Do his personal values now align with those of Donald J. Trump, to whom the majority of American voters identifying as Republicans owe allegiance — never mind that the president, without a shred of credible evidence, holds fast to the big lie that the 2020 election was “stolen” from him, and that he issued wholesale pardons to the insurrectionists who stormed the U.S. Capitol, clamoring that his vice president be hanged for upholding the rule of law? Never mind, also, that our president has brazenly weaponized the Justice Department to prosecute his political enemies; that he and his minions have undermined and mocked the constitutional prerogatives of Congress as a coequal branch of government and are now intent on rolling back voting rights while casting spurious doubts on the security of our elections.
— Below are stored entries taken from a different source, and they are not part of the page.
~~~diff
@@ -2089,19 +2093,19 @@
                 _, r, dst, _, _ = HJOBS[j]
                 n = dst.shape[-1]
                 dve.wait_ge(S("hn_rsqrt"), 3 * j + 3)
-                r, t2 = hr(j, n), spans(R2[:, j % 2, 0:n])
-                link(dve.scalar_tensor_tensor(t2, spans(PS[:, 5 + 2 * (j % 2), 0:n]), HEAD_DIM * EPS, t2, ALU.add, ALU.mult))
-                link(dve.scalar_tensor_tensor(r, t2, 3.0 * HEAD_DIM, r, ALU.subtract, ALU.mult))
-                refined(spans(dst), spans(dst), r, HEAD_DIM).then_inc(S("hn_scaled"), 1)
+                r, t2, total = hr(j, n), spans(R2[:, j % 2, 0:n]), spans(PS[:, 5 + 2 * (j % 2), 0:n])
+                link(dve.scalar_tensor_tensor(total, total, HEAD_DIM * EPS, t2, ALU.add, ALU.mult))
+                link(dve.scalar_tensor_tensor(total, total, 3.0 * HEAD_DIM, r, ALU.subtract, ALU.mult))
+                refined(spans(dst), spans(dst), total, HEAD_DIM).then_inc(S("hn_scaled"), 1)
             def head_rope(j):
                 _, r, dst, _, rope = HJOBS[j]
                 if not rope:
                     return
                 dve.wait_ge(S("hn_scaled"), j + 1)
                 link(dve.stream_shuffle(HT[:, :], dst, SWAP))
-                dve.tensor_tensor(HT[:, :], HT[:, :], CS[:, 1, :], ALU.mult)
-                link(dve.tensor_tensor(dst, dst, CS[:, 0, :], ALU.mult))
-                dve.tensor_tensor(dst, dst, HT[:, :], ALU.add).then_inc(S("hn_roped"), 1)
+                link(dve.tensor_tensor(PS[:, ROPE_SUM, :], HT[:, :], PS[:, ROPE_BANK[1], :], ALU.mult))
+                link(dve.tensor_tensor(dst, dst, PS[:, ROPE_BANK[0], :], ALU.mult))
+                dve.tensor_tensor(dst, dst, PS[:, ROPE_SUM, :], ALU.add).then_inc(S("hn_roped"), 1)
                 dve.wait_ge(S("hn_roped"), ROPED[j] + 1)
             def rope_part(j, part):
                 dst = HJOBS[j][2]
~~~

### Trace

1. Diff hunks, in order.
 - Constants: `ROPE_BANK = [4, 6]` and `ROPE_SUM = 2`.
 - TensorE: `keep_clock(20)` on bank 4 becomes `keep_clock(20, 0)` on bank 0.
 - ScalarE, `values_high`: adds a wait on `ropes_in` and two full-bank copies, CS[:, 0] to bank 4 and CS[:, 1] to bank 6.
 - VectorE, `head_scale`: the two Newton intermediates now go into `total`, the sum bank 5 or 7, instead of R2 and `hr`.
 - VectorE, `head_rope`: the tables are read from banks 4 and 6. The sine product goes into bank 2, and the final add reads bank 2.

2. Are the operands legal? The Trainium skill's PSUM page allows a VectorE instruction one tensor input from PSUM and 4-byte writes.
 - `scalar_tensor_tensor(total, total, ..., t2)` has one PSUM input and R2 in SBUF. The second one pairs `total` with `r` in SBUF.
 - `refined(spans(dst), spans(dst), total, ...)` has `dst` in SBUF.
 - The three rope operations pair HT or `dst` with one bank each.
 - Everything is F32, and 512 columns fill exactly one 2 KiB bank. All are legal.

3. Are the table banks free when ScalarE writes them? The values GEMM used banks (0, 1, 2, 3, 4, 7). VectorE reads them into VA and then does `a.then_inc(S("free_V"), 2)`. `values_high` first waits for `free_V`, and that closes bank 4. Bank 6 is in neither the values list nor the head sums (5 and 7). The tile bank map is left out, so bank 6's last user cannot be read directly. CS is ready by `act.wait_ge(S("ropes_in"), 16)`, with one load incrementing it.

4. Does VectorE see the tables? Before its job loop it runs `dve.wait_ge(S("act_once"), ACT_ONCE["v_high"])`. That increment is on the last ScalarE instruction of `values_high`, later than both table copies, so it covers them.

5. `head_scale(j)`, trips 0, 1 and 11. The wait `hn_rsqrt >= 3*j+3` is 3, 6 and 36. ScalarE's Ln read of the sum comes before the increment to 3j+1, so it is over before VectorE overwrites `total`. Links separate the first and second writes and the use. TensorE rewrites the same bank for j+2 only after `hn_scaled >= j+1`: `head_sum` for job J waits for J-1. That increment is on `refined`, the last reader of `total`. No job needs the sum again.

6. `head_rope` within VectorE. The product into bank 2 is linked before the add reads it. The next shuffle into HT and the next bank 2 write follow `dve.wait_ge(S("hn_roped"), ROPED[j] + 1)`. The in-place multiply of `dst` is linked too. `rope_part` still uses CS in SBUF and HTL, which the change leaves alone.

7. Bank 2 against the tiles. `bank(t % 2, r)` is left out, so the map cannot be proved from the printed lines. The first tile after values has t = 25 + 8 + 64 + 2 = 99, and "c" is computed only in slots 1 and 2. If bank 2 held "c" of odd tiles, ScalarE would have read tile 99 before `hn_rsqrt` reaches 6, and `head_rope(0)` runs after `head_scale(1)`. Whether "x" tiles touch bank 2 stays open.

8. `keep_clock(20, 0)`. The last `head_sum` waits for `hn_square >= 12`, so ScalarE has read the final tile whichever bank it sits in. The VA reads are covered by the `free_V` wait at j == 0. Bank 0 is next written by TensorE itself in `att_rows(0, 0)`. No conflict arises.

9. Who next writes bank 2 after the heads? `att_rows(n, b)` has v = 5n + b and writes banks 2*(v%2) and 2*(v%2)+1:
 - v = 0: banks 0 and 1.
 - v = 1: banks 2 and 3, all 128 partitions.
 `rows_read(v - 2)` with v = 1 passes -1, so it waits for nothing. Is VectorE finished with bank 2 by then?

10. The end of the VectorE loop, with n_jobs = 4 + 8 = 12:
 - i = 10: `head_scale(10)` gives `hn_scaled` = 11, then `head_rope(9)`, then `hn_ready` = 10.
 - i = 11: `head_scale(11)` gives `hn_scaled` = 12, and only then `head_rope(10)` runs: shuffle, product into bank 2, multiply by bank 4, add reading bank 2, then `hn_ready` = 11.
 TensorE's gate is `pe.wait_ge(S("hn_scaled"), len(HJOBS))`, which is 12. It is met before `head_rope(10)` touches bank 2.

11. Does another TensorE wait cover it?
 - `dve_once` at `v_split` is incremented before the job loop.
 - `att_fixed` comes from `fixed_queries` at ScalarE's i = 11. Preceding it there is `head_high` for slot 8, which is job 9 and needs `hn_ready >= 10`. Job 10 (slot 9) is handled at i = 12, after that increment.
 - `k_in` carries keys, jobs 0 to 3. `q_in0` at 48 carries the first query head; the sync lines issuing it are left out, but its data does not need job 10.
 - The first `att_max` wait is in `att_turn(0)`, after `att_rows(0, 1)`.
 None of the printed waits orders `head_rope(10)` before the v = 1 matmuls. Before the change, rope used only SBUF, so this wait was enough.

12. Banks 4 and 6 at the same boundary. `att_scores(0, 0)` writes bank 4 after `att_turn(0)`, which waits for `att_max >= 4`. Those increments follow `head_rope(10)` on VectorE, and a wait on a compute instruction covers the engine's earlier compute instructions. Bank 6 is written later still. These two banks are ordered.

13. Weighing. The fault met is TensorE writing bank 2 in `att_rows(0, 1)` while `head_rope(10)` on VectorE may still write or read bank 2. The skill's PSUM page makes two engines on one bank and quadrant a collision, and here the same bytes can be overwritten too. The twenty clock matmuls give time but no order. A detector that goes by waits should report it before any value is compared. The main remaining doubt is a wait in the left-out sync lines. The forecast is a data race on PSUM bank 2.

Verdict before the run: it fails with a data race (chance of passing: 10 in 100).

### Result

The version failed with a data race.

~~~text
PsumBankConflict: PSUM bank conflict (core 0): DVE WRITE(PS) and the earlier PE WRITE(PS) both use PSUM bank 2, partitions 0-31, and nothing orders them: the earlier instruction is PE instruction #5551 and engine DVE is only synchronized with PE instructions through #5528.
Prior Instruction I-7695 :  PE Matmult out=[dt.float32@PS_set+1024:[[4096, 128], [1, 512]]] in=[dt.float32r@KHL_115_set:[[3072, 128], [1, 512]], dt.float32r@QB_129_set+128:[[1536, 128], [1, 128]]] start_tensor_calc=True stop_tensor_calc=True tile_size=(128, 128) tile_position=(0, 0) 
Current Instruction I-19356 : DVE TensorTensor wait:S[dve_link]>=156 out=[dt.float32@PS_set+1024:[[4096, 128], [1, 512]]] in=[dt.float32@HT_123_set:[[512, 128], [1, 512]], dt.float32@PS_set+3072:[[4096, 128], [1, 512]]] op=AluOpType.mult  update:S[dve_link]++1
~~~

The danger in daring to deviate from the MAGA masquerade is to be branded a traitor by Trump, or at least a “nitwit” by Chairman Walsh. But, as Lindgren has said, integrity matters most. This above all: to thine own self be true. I’m certain the Mainstream wing will welcome his conversion if his heart is still truly with small-d democracy rather than lockstep authoritarianism.

I’m not implying there’s any opportunism here, but as a matter of street-level retail politics, Lindgren might come to regret the timing of this decision. The political winds along the Harbor and across America seem to be shifting as Trump’s arrogance accelerates. I’m told that at least one other local politician has had second thoughts about switching parties.

John C. Hughes was chief historian for the Office of the Secretary of State for 17 years after retiring as editor and publisher of The Daily World in 2008.